Ao mestre
•
I. Naruto, bem como qualquer informação relacionada, pertence a Masashi Kishimoto e associados. Logo, esta fanfic não possui fins lucrativos.
II. Shounen-ai.
III. Akasuna no Sasori & Sabaku no Kankuro.
—
•
—
O estúdio limpo e impecável tinha aquele mesmo aspecto empoeirado e escuro, parecendo entranhado na composição do ambiente. As cortinas e janelas sempre fechadas não colaboravam também. Foi dali, do estúdio, que ouviu uma primeira vez a campainha, o som lhe dando uma irritação pulsante nas têmporas.
Ding-dong outra vez.
Pensou em fingir que não estava. Era só ignorar quem quer que fosse à porta, esticando-se sobre o balcão e concentrando-se em criar. Um detalhe, ding-dong. Polimento, ding-dong. Um apertar de parafusos, diiiing-dong. Largou a lixa e a chave de fenda sobre a mesa, mais irritado do que estivera até então. Interromper um artista em sua arte não era errado, no sentido simples da palavra. Interromper a criação era um sacrilégio. Uma ofensa tão grave que mereceria as chamas do Inferno como punição. Ding-dong lá fora. Afastou-se da mesa, decidido a arrancar a cabeça de quem fosse com as mãos.

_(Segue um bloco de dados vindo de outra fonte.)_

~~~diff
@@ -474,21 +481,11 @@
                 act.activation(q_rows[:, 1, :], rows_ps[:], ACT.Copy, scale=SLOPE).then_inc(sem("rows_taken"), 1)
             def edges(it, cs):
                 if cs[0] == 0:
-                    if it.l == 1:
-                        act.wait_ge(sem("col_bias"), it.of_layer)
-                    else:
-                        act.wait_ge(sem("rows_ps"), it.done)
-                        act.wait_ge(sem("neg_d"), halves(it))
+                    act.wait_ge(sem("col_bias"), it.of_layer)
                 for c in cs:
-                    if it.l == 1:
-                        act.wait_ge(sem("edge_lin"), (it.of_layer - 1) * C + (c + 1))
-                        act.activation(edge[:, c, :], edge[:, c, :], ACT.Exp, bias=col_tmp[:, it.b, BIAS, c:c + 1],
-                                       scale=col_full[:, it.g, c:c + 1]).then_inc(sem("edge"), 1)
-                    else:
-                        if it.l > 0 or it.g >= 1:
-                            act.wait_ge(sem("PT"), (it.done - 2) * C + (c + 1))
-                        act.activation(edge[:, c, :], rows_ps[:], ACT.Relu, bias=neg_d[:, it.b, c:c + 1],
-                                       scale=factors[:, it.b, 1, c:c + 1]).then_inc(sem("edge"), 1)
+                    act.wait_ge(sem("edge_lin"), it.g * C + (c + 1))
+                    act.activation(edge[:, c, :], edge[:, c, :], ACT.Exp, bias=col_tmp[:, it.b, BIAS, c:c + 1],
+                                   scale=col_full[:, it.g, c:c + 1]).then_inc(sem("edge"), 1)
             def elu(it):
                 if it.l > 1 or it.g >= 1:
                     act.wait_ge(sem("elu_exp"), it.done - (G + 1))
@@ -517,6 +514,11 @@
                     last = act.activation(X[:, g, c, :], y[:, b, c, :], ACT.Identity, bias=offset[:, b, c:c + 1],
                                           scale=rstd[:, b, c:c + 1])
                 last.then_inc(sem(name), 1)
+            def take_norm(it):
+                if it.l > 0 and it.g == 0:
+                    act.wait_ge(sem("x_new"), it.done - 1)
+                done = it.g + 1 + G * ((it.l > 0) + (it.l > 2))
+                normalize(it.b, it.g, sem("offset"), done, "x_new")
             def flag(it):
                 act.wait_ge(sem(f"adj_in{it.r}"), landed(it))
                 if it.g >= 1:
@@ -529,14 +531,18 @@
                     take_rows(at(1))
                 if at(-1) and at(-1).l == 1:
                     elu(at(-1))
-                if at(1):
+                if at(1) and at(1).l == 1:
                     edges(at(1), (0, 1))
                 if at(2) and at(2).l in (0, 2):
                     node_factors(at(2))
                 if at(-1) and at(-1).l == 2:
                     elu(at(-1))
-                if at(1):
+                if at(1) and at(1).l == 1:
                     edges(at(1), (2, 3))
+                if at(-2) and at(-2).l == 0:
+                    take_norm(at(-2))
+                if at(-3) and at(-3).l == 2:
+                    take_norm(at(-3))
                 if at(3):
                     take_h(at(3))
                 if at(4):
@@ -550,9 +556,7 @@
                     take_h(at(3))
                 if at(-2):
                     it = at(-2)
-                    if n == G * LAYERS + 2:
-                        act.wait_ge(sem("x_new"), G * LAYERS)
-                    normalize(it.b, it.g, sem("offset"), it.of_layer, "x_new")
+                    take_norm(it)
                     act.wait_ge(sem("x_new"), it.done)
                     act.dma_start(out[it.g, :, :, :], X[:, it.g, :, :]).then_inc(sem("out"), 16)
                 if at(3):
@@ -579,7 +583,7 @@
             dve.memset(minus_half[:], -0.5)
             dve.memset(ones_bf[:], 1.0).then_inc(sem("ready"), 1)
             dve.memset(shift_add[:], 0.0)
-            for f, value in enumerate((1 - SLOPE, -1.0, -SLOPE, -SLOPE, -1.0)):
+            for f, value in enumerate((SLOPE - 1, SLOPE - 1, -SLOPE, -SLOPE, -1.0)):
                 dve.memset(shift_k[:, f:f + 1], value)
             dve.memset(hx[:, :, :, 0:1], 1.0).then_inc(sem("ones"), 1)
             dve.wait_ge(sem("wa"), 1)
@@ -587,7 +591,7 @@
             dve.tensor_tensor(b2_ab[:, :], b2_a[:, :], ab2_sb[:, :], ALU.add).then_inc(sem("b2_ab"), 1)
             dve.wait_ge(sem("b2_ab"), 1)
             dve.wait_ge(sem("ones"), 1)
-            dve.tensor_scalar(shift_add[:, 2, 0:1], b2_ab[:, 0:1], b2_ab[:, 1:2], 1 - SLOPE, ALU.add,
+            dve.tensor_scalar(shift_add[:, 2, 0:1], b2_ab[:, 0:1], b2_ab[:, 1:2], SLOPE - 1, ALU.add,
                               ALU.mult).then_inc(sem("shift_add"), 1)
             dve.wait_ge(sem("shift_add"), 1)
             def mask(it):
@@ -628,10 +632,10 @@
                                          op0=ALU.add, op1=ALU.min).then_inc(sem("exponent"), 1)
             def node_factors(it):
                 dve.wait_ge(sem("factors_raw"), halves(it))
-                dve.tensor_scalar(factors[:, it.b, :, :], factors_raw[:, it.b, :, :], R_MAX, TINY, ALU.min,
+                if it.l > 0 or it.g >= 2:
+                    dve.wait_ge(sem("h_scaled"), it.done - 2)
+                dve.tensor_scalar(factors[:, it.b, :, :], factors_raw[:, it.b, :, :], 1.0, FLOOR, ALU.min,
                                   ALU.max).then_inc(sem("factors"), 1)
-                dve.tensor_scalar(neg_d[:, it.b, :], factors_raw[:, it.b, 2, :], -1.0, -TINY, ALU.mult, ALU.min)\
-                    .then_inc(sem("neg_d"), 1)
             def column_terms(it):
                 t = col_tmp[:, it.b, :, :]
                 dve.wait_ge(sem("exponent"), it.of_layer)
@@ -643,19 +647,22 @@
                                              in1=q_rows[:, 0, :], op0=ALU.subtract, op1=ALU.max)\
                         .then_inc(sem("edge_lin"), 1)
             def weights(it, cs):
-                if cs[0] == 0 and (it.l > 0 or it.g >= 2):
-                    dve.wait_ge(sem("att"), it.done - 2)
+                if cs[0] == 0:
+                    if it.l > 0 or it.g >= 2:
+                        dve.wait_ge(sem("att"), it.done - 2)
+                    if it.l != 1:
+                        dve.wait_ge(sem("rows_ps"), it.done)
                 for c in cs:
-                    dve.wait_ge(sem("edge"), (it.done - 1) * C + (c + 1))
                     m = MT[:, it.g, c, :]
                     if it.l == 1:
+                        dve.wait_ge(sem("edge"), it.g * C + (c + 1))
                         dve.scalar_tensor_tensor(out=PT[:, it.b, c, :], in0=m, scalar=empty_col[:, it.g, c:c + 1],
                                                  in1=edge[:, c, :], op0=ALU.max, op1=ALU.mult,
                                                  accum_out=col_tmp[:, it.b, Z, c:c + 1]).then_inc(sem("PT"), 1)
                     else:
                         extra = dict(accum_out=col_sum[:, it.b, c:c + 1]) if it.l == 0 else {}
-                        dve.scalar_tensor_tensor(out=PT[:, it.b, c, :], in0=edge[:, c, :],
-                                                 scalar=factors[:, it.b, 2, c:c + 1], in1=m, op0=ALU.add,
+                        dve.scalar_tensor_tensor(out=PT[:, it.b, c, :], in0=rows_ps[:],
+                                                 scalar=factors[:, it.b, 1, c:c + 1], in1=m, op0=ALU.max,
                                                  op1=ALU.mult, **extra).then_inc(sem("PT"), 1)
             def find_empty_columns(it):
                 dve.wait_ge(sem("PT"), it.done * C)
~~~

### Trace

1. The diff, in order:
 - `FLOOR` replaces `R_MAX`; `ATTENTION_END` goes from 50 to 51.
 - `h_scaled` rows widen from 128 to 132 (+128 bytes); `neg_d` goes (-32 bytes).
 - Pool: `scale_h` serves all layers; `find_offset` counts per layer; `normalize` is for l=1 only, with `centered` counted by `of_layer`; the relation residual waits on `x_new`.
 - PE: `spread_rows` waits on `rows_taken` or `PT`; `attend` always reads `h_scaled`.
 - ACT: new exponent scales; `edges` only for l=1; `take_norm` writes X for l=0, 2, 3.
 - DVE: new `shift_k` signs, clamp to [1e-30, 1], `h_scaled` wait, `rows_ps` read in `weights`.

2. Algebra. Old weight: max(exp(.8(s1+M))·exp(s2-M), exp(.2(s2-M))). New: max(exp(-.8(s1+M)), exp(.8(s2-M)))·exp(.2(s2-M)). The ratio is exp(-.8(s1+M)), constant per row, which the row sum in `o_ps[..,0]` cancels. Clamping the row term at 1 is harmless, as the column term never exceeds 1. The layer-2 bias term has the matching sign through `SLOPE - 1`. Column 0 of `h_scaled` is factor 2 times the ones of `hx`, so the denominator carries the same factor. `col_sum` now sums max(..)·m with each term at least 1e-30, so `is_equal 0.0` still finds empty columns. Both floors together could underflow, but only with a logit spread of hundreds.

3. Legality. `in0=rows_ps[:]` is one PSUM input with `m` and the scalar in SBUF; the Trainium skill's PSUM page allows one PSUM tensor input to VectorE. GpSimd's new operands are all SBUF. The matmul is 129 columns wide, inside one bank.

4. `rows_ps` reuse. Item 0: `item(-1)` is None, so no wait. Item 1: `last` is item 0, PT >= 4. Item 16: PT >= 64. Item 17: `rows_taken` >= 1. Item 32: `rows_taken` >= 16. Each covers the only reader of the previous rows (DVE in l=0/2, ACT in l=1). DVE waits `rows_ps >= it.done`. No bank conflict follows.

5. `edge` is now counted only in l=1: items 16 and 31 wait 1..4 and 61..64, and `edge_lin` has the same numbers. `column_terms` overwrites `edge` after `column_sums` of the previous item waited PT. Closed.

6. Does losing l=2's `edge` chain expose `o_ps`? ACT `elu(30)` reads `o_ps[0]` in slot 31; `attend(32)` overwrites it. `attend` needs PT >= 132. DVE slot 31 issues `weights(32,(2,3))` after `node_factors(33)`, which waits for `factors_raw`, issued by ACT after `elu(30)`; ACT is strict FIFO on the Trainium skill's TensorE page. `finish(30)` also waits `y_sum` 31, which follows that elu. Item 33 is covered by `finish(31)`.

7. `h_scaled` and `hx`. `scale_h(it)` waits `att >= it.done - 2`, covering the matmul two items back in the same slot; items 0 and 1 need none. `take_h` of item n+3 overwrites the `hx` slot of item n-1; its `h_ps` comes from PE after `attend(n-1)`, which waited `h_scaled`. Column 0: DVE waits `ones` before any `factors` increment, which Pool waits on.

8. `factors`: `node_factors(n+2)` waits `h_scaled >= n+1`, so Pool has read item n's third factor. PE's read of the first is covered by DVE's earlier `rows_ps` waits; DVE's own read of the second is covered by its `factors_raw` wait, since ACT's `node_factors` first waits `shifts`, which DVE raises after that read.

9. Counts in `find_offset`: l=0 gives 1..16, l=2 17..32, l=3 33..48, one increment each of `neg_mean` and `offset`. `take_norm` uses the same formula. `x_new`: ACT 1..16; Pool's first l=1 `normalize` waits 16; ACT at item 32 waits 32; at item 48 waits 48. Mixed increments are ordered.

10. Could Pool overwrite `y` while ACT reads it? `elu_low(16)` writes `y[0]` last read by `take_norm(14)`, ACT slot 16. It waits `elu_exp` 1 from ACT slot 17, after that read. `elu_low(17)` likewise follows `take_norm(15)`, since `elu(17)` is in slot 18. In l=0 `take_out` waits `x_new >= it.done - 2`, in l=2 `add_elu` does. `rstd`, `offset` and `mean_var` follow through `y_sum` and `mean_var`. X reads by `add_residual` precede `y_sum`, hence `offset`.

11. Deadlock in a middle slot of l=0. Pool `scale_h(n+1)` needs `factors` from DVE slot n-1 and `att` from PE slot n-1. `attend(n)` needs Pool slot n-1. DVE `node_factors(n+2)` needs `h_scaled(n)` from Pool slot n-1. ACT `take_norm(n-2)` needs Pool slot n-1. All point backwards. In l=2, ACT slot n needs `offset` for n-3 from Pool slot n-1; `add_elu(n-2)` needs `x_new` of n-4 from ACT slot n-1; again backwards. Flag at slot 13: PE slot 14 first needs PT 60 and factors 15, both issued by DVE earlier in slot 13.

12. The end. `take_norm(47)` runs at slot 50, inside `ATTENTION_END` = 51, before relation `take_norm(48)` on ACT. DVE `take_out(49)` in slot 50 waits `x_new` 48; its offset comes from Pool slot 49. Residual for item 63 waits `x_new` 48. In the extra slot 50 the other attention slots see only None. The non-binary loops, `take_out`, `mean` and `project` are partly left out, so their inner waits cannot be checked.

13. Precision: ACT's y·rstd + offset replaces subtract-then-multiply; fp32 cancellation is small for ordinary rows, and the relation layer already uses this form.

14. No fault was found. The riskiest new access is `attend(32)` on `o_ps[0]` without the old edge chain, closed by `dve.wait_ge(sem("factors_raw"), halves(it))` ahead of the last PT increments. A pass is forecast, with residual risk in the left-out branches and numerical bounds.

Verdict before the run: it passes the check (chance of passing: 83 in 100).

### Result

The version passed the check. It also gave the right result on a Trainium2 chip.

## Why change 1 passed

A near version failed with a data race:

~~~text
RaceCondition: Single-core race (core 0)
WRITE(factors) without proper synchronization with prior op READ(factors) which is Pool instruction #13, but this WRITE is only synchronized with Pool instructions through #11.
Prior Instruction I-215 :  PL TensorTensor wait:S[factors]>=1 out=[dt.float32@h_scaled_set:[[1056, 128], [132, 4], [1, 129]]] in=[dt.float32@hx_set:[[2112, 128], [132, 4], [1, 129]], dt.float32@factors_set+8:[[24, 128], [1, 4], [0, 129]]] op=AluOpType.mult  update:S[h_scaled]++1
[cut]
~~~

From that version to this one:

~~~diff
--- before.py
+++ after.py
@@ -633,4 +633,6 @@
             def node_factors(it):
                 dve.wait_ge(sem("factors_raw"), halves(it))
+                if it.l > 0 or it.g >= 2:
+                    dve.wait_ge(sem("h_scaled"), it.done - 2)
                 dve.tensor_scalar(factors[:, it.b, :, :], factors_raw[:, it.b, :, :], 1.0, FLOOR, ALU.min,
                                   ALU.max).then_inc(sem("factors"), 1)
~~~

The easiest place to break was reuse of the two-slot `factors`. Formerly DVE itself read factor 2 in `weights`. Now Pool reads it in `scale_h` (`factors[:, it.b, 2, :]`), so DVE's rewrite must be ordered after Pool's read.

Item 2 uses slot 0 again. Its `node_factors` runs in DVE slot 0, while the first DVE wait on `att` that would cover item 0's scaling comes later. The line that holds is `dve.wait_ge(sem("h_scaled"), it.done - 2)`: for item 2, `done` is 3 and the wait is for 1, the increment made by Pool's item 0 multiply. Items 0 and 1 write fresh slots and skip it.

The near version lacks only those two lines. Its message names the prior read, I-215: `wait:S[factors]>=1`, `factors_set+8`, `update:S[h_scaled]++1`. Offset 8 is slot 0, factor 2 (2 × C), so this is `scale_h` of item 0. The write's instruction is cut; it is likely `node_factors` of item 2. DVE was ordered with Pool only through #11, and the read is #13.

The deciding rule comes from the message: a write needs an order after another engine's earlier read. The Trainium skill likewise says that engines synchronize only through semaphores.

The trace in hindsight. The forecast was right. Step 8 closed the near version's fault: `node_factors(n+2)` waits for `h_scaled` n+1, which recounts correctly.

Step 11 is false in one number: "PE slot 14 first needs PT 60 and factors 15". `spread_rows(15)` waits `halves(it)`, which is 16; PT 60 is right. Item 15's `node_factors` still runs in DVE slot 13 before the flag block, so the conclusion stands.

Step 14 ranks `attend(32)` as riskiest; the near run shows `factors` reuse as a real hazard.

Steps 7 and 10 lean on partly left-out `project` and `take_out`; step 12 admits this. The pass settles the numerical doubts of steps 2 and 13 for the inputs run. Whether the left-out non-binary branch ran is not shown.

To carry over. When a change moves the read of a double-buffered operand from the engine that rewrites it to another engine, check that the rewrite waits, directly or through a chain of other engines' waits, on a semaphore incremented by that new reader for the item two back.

O simples ato de descer as escadas até o térreo bastou para que grande parte da irritação se dissipasse devagar; sua obsessão criativa ficando reservada às quatro paredes escuras no andar superior. Arte era sublime, nada jamais lhe tiraria da cabeça, mas havia tempo para tudo. Tempo de plantar e tempo de colher. Agora, logo se vê, era tempo de atender a campainha.
Sasori abriu a porta com um espanar dispensável de roupas, uma demora proposital e muita indiferença. Fosse o papa ou o vizinho, o visitante seria saudado com a melhor feição nula imaginável. Talvez um ar divertido no olhar, e só. E, vejam bem, era o carteiro. Um pacote curioso – não pela aparência, já que era quadrado e cinzento como qualquer outro – estava em suas mãos, junto de uma prancheta. No rosto, o largo sorriso de relações públicas.
― E então? ― Sasori começou, encarando as nuvens lá atrás.
― Sim? ― Uma vogal prolongada, um sorriso mais largo, falsidade comercial.
― O que eu tenho que assinar? ― Sobrancelhas arqueadas em mudança facial máxima.
― Hm, vejamos... Bem aqui, onde está marcado com um "x". E na folha de trás também.
Sasori apressou-se a assinar o documento, rabiscando seu sobrenome com a letra comprida e caprichando no de batismo, bem desenhadinho. Retornou a prancheta, puxou o pacote, fechou a porta com o pé e assistiu o sorriso de relações públicas amarelar por trás da madeira.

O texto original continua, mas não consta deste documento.